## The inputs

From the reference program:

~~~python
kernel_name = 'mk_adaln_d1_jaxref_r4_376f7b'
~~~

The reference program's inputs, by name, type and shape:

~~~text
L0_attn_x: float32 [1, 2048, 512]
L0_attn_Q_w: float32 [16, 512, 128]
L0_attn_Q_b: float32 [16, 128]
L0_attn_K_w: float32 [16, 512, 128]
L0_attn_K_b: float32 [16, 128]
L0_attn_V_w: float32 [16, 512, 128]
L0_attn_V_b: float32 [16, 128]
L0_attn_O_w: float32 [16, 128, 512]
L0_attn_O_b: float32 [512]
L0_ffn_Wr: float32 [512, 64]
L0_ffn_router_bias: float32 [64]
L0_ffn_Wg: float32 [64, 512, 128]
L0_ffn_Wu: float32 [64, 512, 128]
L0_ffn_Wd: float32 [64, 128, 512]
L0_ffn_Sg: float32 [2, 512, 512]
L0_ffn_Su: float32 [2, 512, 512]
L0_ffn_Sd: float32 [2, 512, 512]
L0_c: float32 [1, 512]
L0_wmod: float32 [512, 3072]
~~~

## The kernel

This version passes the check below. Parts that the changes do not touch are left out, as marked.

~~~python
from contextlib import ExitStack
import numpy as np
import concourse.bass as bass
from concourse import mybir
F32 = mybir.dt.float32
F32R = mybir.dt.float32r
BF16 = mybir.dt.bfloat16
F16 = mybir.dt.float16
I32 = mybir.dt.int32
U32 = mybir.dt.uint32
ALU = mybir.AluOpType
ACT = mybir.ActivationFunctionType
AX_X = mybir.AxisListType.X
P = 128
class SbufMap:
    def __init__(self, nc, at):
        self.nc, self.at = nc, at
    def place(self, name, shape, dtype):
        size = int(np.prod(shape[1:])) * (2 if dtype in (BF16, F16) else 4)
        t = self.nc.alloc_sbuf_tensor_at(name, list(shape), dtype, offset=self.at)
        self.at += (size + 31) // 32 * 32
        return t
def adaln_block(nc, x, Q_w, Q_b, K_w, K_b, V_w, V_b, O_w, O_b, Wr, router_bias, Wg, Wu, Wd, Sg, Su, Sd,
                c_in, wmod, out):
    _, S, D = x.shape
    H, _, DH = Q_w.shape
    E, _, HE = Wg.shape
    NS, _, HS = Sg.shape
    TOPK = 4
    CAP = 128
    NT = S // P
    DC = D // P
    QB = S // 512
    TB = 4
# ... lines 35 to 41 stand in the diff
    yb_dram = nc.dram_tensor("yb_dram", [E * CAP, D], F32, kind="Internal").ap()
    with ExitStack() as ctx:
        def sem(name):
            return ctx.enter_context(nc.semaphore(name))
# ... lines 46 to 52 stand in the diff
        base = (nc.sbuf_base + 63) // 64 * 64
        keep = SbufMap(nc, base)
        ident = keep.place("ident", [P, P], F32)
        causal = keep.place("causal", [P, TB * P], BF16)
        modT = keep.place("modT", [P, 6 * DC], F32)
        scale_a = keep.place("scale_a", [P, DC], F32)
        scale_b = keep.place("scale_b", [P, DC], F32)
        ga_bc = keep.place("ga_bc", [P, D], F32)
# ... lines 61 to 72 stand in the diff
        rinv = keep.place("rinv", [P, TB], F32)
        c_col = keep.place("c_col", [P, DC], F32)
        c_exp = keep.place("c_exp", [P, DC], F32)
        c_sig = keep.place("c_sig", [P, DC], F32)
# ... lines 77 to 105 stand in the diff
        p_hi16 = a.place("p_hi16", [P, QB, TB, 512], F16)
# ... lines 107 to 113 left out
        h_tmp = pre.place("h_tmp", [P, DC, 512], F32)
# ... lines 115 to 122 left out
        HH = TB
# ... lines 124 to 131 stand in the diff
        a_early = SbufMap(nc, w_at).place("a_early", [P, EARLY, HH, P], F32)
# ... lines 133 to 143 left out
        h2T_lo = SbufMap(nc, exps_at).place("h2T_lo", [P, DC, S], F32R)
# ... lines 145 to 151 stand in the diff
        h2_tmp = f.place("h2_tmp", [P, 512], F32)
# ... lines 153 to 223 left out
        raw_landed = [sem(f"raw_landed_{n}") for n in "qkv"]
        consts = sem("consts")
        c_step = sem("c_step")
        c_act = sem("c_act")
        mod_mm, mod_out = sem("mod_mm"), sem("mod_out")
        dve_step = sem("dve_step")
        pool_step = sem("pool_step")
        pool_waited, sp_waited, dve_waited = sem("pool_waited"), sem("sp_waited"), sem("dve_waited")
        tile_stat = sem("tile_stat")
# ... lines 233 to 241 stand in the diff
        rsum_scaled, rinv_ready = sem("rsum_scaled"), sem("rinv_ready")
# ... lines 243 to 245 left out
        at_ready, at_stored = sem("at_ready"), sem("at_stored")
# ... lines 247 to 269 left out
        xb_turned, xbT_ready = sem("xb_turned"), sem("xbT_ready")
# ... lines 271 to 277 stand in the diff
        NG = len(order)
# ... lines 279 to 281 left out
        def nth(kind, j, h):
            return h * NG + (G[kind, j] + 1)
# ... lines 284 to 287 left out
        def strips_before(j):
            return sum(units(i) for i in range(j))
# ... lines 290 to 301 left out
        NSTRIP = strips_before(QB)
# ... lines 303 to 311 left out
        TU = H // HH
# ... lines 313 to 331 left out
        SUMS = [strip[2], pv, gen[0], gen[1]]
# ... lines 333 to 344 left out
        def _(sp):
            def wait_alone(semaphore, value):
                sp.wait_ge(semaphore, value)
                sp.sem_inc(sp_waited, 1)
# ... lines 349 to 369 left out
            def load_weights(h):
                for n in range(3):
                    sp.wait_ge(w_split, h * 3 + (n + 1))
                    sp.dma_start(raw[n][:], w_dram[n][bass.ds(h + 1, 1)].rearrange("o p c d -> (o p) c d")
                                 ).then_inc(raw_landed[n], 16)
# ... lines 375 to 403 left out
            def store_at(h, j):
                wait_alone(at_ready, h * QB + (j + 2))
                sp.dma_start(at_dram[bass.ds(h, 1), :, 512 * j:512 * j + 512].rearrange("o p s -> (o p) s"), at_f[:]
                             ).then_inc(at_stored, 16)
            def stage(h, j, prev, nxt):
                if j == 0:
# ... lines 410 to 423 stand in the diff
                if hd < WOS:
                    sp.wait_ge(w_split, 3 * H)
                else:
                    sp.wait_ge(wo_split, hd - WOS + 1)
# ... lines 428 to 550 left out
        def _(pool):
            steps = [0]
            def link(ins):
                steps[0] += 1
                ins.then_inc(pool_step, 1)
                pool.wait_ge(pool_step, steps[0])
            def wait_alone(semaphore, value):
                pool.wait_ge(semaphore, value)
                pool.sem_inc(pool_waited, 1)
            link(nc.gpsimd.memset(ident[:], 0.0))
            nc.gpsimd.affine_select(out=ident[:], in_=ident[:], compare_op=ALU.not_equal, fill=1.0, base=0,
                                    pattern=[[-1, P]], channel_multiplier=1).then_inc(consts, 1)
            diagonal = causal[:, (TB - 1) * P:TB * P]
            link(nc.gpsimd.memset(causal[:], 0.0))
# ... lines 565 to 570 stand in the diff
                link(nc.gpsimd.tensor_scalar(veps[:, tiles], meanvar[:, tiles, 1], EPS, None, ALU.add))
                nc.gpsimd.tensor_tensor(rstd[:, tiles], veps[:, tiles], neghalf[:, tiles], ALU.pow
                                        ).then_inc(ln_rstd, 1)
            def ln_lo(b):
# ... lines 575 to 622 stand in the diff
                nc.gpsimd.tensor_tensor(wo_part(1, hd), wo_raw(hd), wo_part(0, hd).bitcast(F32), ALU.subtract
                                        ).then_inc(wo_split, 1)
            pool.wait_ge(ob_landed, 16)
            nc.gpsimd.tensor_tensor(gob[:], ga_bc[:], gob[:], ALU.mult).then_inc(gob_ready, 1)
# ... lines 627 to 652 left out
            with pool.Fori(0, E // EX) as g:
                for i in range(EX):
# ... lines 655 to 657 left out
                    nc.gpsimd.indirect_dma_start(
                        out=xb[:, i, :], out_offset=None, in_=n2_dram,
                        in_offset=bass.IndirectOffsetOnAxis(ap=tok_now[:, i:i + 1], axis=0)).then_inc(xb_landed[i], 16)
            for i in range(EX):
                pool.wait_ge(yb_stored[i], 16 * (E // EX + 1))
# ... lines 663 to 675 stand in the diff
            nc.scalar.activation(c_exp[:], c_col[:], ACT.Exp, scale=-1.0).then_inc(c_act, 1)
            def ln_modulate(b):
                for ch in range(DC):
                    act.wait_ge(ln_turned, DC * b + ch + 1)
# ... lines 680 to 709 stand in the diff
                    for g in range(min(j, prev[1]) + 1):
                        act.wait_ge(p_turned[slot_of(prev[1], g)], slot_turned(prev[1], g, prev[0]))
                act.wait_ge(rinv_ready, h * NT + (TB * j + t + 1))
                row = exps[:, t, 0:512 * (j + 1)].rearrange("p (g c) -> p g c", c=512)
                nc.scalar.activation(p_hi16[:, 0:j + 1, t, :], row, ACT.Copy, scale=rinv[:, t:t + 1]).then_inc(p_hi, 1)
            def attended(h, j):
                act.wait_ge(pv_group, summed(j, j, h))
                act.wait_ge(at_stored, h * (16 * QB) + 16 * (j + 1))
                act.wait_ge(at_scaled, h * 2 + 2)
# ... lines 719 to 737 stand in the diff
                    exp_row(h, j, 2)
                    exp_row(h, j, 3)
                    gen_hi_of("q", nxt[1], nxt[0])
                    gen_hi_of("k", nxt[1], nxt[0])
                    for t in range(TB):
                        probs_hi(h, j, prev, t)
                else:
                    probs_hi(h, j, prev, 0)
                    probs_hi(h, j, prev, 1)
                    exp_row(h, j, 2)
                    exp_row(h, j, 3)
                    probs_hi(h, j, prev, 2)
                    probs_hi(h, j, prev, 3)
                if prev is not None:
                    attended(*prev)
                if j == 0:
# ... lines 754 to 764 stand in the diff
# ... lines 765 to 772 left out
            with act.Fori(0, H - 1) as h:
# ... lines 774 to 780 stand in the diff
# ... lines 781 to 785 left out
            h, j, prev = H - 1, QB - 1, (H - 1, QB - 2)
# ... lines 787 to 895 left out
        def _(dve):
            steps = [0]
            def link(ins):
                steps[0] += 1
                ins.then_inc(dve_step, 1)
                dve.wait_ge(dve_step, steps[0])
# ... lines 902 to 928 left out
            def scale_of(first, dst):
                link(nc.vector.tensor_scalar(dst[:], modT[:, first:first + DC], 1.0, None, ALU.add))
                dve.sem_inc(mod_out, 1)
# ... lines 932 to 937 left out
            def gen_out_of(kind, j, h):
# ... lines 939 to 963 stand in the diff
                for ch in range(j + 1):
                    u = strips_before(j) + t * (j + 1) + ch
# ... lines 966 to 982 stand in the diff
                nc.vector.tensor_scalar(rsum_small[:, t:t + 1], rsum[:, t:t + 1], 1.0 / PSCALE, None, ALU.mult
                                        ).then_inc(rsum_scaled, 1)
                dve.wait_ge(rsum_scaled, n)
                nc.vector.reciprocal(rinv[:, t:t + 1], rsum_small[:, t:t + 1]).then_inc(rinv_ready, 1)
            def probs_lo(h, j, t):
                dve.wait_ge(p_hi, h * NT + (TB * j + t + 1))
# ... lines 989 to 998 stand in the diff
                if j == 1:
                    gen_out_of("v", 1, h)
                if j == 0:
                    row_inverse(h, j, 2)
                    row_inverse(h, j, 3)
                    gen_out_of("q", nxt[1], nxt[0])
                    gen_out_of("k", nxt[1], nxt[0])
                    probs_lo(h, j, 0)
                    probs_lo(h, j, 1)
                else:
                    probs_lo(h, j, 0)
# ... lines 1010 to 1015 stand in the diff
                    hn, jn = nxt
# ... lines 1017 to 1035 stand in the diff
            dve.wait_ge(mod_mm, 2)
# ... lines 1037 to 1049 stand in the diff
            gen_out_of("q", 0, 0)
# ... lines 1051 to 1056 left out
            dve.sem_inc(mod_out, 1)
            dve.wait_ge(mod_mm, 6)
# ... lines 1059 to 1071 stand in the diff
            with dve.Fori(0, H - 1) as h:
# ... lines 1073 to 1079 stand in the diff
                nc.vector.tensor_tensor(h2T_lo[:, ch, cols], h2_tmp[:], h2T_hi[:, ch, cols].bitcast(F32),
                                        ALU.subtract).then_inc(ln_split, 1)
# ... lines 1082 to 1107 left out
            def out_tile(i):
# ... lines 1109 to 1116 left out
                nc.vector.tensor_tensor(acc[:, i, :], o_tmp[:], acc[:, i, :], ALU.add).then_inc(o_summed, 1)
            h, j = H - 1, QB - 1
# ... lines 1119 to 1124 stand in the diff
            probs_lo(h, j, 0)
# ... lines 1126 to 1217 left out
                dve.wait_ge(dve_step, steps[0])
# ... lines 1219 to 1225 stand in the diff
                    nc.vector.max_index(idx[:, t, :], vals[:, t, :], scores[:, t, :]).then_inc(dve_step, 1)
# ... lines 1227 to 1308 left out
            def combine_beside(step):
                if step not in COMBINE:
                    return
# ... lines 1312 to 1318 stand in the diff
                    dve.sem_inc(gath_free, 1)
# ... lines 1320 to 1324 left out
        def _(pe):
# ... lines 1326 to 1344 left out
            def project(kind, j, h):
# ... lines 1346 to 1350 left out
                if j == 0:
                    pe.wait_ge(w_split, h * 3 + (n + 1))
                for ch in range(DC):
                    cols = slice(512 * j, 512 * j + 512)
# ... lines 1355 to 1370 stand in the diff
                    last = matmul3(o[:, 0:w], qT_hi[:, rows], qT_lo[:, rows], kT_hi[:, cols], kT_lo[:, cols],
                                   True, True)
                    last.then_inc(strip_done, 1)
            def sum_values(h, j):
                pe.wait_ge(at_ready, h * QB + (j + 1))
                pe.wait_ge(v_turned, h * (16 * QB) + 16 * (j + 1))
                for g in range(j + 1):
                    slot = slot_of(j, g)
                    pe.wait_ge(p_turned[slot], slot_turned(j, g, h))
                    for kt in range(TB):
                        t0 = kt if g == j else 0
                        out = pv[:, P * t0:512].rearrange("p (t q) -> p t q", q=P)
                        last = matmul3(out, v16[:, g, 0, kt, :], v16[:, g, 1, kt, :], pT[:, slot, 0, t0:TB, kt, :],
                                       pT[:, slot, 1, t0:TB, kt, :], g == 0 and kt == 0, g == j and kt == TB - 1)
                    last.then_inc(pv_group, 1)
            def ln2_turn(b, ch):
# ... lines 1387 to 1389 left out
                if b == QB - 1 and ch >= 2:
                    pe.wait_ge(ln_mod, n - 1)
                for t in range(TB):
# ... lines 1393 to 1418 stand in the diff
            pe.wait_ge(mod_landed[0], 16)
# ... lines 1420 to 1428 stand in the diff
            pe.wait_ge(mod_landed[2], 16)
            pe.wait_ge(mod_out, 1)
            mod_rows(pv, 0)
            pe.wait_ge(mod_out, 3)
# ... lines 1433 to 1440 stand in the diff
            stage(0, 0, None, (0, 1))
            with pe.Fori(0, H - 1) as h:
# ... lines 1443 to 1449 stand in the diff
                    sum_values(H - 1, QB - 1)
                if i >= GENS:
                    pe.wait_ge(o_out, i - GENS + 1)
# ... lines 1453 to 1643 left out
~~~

- [AIM OF THE TASK]
Set down, exactly as they stand above, the lines starting with the line with "sp.wait_ge(wo_split, hd - WOS" and going on through the line with "pattern=[[-1, P]], channel_multiplier=1).then_inc(consts, 1)", and no others.

- [REPLY TO THE EXERCISE]
                    sp.wait_ge(wo_split, hd - WOS + 1)
# ... lines 428 to 550 left out
        def _(pool):
            steps = [0]
            def link(ins):
                steps[0] += 1
                ins.then_inc(pool_step, 1)
                pool.wait_ge(pool_step, steps[0])
            def wait_alone(semaphore, value):
                pool.wait_ge(semaphore, value)
                pool.sem_inc(pool_waited, 1)
            link(nc.gpsimd.memset(ident[:], 0.0))
            nc.gpsimd.affine_select(out=ident[:], in_=ident[:], compare_op=ALU.not_equal, fill=1.0, base=0,
                                    pattern=[[-1, P]], channel_multiplier=1).then_inc(consts, 1)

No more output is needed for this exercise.